A gestão municipal deve constituir a Câmara Técnica Municipal de Enfrentamento à Violência contra as Mulheres e promover uma Conferência Municipal de Políticas para as Mulheres, preferencialmente em articulação com a V Conferência Nacional. Da mesma forma, foi recomendada a elaboração de um Plano Municipal de Metas para o enfrentamento integrado da violência doméstica e familiar contra a mulher, conforme determina a Lei nº 14.899/2024.

Por último, deverá ser feita a estruturação formal de um Centro de Atendimento à Mulher (CEAM ou equipamento equivalente) com serviços especializados, equipe multidisciplinar e funcionamento em coerência com as diretrizes nacionais.

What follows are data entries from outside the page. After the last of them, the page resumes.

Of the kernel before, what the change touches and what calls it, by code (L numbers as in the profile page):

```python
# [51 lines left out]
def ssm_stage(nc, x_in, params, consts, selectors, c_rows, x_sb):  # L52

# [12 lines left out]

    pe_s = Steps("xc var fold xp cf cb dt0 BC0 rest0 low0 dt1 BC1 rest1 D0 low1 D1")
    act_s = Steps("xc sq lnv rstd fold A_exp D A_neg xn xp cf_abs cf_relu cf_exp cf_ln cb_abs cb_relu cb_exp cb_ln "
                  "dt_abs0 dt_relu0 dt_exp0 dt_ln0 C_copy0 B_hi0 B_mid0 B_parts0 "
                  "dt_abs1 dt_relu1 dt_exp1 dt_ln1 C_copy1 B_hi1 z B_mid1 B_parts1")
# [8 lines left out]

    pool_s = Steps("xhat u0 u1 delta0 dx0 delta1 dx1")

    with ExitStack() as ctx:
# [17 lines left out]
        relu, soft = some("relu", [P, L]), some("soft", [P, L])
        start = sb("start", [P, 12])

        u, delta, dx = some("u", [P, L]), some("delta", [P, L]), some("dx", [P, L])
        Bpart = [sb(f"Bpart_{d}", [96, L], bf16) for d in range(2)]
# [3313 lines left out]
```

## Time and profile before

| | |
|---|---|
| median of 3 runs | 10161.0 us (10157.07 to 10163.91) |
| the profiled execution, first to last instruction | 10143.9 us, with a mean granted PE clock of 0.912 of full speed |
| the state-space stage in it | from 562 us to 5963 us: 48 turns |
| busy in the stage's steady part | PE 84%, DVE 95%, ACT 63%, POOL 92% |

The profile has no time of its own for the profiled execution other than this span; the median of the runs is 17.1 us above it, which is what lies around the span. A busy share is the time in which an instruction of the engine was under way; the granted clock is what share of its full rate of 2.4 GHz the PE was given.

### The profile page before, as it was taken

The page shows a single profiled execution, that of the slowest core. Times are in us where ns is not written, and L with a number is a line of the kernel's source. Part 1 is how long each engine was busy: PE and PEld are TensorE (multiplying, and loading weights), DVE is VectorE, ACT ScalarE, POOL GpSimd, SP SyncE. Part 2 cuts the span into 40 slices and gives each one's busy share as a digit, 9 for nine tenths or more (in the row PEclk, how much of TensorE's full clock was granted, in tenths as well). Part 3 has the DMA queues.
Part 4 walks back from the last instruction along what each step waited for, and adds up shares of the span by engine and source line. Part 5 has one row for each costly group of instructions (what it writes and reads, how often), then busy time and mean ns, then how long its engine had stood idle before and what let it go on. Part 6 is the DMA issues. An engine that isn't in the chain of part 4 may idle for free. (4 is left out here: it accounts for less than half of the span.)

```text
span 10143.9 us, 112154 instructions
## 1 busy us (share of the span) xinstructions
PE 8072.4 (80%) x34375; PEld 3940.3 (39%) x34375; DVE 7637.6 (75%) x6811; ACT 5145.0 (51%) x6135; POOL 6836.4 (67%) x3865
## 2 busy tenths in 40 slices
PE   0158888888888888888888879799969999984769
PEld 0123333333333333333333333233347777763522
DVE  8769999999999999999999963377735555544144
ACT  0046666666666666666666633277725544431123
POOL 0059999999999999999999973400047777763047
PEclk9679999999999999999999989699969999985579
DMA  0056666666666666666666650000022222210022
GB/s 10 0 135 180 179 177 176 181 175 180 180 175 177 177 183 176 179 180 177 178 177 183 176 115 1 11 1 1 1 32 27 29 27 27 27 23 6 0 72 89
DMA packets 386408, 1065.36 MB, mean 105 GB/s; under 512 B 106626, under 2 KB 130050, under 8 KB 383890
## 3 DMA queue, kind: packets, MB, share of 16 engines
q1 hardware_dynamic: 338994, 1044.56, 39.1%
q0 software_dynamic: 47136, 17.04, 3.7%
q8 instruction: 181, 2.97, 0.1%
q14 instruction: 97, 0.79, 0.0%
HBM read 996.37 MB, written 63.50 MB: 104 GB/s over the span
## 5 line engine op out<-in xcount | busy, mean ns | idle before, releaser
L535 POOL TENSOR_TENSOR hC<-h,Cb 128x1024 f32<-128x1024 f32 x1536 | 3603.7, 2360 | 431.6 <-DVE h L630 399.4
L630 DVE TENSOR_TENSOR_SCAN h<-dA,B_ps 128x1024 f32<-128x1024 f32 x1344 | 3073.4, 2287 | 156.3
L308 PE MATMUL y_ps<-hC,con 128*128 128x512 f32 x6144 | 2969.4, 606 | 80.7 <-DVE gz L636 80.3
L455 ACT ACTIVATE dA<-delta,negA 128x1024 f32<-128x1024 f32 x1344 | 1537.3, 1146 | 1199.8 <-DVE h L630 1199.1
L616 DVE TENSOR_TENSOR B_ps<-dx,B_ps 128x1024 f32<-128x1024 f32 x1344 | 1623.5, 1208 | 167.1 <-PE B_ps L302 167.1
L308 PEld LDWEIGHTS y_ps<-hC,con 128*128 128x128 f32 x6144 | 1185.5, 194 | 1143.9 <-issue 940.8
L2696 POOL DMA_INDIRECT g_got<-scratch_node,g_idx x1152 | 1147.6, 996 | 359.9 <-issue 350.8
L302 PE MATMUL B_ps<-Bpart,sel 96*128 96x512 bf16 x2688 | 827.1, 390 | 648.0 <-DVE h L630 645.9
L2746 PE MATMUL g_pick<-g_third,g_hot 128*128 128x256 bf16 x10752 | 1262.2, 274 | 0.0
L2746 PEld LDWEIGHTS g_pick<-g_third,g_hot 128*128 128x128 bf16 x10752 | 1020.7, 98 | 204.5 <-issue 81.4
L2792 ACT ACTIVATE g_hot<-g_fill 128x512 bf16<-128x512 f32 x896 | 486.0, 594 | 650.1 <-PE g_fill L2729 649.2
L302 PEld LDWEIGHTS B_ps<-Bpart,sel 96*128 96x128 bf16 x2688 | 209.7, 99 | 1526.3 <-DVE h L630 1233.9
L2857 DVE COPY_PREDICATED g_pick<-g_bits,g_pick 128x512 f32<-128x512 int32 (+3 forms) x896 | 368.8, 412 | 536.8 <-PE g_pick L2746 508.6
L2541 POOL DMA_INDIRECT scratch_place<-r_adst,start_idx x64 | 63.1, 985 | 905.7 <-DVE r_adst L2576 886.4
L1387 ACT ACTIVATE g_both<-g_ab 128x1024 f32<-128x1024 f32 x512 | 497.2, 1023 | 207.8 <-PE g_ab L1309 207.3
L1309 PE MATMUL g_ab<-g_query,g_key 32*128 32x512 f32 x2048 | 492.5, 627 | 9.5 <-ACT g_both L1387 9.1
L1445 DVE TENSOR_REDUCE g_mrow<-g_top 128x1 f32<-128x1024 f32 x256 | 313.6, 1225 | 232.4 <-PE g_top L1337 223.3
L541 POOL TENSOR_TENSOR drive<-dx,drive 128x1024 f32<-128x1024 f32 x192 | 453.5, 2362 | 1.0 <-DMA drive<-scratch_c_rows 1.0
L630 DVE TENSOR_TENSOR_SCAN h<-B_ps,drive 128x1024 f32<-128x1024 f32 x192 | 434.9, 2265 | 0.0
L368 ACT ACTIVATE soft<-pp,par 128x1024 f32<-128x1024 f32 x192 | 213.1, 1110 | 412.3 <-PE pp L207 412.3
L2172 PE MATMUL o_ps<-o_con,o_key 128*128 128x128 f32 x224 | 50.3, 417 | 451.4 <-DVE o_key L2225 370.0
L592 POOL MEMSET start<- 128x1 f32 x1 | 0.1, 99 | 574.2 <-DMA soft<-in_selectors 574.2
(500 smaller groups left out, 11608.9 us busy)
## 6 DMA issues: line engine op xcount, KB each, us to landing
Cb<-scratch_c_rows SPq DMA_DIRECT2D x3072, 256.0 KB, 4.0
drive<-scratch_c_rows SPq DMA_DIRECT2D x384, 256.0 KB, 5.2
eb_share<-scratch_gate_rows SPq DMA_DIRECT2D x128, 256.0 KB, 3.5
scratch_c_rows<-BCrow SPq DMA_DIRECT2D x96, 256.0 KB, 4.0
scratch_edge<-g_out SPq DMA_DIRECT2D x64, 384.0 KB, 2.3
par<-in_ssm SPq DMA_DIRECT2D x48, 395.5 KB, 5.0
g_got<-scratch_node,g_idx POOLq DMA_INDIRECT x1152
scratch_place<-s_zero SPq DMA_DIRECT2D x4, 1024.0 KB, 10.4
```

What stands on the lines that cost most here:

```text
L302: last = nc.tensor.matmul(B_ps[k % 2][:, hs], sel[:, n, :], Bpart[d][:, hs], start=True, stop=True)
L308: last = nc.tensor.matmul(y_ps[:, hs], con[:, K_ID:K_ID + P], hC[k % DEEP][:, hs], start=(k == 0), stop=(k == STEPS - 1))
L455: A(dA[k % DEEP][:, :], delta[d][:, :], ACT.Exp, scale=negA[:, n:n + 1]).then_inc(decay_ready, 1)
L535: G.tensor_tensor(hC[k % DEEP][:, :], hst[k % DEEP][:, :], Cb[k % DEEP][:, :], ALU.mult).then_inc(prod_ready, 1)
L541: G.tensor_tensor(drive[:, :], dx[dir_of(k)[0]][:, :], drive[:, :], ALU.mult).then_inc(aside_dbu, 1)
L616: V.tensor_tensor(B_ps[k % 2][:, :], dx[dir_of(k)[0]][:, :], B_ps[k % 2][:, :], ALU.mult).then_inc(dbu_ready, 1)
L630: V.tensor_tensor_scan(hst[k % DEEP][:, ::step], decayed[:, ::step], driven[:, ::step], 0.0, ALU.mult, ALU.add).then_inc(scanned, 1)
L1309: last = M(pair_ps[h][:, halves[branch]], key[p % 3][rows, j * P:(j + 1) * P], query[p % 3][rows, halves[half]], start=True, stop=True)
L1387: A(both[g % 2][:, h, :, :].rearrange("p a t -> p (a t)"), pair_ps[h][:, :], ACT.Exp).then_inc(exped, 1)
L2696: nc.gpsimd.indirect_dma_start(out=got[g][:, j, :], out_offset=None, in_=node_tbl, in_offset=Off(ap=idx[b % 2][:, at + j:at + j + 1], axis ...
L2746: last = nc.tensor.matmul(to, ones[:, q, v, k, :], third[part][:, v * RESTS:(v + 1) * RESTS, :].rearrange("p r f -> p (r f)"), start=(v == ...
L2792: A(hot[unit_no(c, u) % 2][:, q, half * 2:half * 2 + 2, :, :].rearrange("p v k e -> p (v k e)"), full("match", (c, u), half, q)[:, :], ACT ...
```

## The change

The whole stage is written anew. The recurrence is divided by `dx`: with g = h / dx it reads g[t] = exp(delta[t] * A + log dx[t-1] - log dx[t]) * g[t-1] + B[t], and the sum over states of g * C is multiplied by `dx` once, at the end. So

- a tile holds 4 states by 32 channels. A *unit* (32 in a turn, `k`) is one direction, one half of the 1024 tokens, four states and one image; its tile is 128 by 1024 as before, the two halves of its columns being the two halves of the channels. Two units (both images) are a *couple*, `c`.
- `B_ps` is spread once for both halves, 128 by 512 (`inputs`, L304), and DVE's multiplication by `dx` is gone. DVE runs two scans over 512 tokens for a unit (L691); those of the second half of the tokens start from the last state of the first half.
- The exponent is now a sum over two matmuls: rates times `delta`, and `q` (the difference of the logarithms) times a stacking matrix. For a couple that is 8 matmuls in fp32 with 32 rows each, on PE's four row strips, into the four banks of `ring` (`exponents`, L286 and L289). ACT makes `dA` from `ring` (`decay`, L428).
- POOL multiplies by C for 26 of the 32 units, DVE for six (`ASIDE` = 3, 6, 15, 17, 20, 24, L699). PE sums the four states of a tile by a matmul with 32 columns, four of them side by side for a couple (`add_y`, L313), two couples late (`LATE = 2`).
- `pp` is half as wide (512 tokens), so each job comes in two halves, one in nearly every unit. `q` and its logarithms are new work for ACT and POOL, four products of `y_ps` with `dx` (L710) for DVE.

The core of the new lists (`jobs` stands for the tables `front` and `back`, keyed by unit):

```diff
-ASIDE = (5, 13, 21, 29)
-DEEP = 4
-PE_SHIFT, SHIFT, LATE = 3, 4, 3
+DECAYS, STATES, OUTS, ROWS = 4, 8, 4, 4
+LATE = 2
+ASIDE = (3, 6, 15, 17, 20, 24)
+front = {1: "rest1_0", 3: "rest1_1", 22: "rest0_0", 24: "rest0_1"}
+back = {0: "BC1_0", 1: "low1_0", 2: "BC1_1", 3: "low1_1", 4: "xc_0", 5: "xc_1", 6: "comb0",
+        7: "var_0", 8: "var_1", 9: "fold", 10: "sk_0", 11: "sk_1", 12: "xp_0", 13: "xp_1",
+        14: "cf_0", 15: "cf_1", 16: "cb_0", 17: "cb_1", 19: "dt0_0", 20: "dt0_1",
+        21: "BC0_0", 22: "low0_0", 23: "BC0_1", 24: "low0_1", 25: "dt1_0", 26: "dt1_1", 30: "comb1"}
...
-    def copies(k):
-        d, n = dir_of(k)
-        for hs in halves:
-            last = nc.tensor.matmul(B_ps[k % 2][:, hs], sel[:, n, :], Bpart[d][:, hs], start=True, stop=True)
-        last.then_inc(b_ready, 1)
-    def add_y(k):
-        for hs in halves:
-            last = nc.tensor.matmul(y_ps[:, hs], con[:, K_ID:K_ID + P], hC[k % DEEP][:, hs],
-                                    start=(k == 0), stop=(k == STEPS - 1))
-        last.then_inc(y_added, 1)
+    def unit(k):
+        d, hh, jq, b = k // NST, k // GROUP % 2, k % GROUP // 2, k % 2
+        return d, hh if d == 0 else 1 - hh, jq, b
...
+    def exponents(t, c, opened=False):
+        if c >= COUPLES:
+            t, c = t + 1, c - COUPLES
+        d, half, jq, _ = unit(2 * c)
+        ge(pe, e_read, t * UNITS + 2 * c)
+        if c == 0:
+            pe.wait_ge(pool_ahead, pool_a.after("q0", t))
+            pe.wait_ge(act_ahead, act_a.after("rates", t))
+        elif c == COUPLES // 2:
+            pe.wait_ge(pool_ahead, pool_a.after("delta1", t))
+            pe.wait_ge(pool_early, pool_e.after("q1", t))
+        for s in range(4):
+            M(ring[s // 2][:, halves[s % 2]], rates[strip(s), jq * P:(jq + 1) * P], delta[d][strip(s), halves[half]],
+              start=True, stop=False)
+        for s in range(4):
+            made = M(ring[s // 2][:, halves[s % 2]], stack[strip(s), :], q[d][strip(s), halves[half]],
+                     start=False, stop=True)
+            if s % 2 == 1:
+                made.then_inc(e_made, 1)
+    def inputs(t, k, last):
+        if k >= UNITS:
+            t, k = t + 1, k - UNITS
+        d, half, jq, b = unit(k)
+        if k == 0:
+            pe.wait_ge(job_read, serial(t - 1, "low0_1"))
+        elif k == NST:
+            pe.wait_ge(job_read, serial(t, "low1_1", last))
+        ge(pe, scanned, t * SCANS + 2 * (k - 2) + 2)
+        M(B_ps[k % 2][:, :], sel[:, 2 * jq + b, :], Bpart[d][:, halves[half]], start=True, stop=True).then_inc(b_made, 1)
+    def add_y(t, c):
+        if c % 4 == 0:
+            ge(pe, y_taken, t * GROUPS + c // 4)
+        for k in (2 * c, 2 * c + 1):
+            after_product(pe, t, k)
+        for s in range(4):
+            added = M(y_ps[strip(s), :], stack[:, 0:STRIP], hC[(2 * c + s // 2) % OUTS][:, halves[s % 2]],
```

A recomendação, assinada pelo promotor de Justiça Jouberty Emerson Rodrigues de Sousa, reiterou que a existência de um Conselho Municipal dos Direitos em Iati constitui um órgão de controle social que viabiliza a participação da sociedade civil na formulação, no acompanhamento e na fiscalização das políticas públicas municipais voltadas às mulheres.

A íntegra do documento pode ser consultada no Diário Oficial do MPPE do dia 14 de setembro de 2026.